返事が返ってくるのって楽しい
「縫香は少しでも長い時間、酒を飲んでいたいだけでしょ。リザリィがもってきたパイプも、随分気に入ったみたいだし」
「この煙管はいいね! これは気に入ったよ、ありがとうリザリィ」
「……無理矢理職人に作らせたんだから、いっぱい感謝して頂戴。今回はレヴィが絡んでるから、大サービスなのよ? 絶対に負けないでね」
「負けないさ。勝てないかもしれないけど」
「あー……まぁ、そういう事もあるわよね。最悪でもイーブンには持ち込んでちょうだい」
「ああ。負け過ぎは勿論、勝ち過ぎも良くない……相手次第だがな」
「えーと、次はかしこを呼べばいいのね。かしこ、どこにいるのー!?」
そう言いながらリザリィがメールを打ち始める。悪魔かどうかはともかく、リザリィがメールを打っている姿は全く違和感がない。
「真結ちゃんがまだしっかり起きてないんだって。里詩亜が背負ってくるって言ってる。もしかして朝まで何かしてたの!?」
「何もしてないよ。真結は二度寝すると起きないんだって」
「本当に?」
「神社だし、変な事なんて出来ないよ。
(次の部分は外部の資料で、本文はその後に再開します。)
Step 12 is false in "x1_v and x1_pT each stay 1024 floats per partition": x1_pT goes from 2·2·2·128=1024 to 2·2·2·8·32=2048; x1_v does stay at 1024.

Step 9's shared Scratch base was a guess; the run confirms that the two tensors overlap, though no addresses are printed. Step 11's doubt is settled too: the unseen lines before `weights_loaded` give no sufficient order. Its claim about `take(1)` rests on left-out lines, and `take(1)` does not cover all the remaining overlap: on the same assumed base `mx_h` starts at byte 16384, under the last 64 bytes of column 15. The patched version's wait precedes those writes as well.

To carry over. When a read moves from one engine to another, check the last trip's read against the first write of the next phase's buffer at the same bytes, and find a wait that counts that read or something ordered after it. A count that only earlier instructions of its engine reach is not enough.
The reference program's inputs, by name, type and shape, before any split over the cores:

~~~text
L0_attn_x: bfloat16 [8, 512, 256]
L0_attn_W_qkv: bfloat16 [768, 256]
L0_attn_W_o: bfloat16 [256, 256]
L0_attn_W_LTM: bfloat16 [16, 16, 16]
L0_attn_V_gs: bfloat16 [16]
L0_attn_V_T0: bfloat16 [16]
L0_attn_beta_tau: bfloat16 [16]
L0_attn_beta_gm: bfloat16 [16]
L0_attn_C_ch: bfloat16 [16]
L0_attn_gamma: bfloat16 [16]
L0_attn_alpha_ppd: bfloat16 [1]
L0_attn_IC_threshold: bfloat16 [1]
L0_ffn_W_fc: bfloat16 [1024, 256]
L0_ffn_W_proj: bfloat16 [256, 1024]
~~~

罰が当たりそうだ」
「リザリィなんて近づいただけで罰があたるわよ」
「グラーツ卿は天界に攻め入ったのじゃ、お前はその妹じゃから天界から許される事は未来永劫に無いぞ」
「昔は今ほど平和じゃなかったしぃ。人間界なんてなかったしぃ。そんな事よりかしこ、今どこ!?」
今さっきメール出した所なのに、1分も経たずにまたメール。これでは来島さんがうんざりするのも仕方無い。
「リザリィ、そんなにメールしなくても大丈夫だよ」
「え? だって、返事が返ってくるのって、なんだか楽しくない?」
「それだけの理由!?」
メールの内容など、どうでもいいのかもしれない。ラビエルさんが言ってた通り、リザリィは、ただ自分が暇だからメールを出しているようだった。
(なんて傍迷惑なんだ……)
「仕方無い、ちょっと行って連れてくる。魔力は十分に貯まったしな」
縫香さんがそう言うと、酒を置いて立ち上がる。チャイナドレスに煙管というのは、不思議に似合っていて神秘的だった。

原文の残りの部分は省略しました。